Heroism on command, senseless violence, and all the loathsome nonsense that goes by the name of patriotism - how passionately I hate them!
-- Albert Einstein

A human being should be able to change a diaper, plan an invasion, butcher a hog, conn a ship, design a building, write a sonnet, balance accounts, build a wall, set a bone, comfort the dying, take orders, give orders, cooperate, act alone, solve equations, analyze a new problem, pitch manure, program a computer, cook a tasty meal, fight efficiently, die gallantly. Specialization is for insects.
-- Robert Heinlein, The Notebooks of Lazarus Long

If people are good only because they fear punishment, and hope for reward, then we are a sorry lot indeed.
-- Albert Einstein

A society of sheep must in time beget a government of wolves.
-- Bertrand de Jouvenal

Without struggle, there is no progress.
-- Frederick Douglass

Religion is the sigh of the oppressed creature, the heart of a heartless world, and the soul of soulless conditions.
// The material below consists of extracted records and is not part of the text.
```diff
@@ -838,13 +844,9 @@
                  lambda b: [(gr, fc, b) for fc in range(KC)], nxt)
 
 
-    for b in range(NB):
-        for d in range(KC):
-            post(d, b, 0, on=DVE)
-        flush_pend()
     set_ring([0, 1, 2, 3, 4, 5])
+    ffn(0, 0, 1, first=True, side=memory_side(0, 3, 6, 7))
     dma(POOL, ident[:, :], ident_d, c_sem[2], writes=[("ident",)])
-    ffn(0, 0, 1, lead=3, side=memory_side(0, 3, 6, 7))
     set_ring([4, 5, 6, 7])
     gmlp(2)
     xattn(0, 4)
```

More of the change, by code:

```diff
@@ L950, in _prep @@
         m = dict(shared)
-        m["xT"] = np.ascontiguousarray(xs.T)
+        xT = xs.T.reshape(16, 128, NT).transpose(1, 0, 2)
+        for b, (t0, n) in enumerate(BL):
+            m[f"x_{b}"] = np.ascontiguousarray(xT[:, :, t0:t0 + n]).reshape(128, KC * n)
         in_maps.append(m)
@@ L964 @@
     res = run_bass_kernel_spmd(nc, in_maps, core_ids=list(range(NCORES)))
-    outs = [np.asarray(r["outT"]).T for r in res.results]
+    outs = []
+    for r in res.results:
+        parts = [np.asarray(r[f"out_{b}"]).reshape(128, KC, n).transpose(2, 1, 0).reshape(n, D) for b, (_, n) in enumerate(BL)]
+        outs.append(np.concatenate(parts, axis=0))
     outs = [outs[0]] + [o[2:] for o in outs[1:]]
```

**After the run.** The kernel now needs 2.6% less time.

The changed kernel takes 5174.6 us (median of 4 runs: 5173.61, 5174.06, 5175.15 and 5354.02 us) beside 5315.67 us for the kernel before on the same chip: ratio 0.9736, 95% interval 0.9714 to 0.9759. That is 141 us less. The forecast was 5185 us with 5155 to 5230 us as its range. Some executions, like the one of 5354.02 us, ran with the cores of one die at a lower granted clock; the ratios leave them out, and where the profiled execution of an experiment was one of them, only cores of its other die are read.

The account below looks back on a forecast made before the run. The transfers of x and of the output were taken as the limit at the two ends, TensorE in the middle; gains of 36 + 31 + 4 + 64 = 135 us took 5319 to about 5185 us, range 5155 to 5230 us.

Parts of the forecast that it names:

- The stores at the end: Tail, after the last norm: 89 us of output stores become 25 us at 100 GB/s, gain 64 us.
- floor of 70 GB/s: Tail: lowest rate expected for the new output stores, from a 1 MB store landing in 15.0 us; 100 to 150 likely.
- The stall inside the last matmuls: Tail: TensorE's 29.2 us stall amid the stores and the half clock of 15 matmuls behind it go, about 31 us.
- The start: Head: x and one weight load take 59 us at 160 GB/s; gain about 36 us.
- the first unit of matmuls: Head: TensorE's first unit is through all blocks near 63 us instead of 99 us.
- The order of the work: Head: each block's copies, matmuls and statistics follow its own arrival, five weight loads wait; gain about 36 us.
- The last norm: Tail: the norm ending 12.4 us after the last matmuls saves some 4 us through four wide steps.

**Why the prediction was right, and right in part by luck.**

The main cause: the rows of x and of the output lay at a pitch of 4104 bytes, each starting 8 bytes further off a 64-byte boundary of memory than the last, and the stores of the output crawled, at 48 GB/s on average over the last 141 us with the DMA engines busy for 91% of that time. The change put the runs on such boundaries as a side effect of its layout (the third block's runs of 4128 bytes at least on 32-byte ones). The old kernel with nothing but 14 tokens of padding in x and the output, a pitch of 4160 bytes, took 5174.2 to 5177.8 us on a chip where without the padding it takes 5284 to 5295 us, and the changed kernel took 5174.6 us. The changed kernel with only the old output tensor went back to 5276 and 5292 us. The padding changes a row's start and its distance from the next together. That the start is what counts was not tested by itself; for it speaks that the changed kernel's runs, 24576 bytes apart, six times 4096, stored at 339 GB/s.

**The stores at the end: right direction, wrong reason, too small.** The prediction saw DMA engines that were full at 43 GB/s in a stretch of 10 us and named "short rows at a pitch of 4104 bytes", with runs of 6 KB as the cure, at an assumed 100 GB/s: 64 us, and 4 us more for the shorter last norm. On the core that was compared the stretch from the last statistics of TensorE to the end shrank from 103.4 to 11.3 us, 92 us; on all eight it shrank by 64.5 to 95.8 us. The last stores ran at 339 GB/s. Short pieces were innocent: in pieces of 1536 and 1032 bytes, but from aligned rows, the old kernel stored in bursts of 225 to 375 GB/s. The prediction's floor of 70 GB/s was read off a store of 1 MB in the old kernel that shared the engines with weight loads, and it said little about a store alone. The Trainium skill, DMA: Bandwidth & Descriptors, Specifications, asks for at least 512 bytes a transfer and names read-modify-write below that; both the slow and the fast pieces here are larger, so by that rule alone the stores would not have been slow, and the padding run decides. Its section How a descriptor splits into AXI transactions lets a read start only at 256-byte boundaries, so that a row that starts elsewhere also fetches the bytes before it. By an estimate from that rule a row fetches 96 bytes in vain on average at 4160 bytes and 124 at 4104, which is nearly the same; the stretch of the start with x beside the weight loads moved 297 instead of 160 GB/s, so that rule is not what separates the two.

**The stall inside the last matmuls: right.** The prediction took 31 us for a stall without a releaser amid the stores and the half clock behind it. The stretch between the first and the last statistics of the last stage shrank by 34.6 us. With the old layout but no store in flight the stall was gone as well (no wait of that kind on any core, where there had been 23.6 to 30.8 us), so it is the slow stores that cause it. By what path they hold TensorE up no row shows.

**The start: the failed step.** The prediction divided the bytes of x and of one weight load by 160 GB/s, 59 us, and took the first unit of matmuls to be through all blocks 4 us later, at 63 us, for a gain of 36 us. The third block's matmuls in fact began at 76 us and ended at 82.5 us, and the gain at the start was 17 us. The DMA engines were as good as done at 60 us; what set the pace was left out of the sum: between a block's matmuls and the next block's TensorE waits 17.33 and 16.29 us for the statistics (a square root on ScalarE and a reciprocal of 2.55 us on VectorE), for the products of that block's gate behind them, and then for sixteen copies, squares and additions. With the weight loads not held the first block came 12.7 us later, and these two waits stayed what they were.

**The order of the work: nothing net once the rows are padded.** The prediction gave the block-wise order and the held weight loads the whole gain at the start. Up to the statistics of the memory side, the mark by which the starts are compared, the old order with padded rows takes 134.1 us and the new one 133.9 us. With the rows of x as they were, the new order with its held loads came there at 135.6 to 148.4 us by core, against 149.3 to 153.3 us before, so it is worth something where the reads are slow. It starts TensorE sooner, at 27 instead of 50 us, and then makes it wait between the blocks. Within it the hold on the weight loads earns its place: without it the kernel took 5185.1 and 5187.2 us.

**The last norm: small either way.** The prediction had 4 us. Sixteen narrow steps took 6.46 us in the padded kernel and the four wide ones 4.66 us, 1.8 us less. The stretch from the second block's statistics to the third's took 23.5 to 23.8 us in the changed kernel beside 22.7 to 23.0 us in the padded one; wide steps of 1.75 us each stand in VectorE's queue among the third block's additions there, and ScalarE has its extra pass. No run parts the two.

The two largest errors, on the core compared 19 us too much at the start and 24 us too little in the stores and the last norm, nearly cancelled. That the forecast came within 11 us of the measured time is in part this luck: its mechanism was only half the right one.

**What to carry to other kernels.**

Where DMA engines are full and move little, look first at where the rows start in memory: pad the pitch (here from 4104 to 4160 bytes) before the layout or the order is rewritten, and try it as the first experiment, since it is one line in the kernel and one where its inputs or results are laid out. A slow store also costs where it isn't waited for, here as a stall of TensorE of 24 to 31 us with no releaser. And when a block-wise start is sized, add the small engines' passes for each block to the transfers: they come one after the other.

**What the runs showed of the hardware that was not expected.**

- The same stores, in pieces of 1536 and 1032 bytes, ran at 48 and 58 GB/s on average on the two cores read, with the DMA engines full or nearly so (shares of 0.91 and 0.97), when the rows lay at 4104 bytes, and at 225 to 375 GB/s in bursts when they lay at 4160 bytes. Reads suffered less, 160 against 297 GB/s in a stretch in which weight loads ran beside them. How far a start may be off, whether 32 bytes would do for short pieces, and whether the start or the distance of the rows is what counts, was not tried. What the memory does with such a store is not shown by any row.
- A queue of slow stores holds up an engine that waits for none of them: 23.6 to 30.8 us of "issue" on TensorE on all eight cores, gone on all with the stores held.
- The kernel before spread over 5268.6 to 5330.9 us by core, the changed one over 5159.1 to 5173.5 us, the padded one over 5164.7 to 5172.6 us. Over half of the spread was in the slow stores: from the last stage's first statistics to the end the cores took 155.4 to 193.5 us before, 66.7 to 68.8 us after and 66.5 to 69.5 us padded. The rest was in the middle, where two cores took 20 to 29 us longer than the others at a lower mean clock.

It is the opium of the people. -- Karl Marx

Every passing hour brings the Solar System 43,000 miles closer to Globular Cluster M13 in Hercules—and still there are some misfits who insist that there is no such thing as progress. – Kurt Vonnegut, The Sirens of Titan

Music is the pleasure the human soul experiences from counting without being aware that it is counting.
-- Leibniz

Common sense is the collection of prejudices acquired by age eighteen.
-- Albert Einstein

Better to light a candle, than to curse the darkness.
-- Anonymous

First, do no harm.
-- Anonymous

I'm 32 years old but I read at the 34-year-old level.
-- Dana Carvey

The Law, in its majestic equality, forbids the rich, as well as the poor, to sleep under the bridges, to beg in the streets, and to steal.
-- Anatole France

We are just an advanced breed of monkeys on a minor planet of a very average star. But we can understand the Universe. That makes us something very special.
-- Stephen W. Hawking

I loathe the expression ``What makes him tick.'' It is the American mind, looking for simple and singular solution, that uses the foolish expression. A person not only ticks, he also chimes and strikes the hour, falls and breaks and has to be put together again, and sometimes stops like an electric clock in a thunderstorm.
-- James Thurber

In all recorded history there has not been one economist who has had to worry about where the next meal would come from.
-- Peter F. Drucker

Byron Elbows' two rules of human nature:
* No one is as weird as they think they are.
* Everyone is weirder than others think they are.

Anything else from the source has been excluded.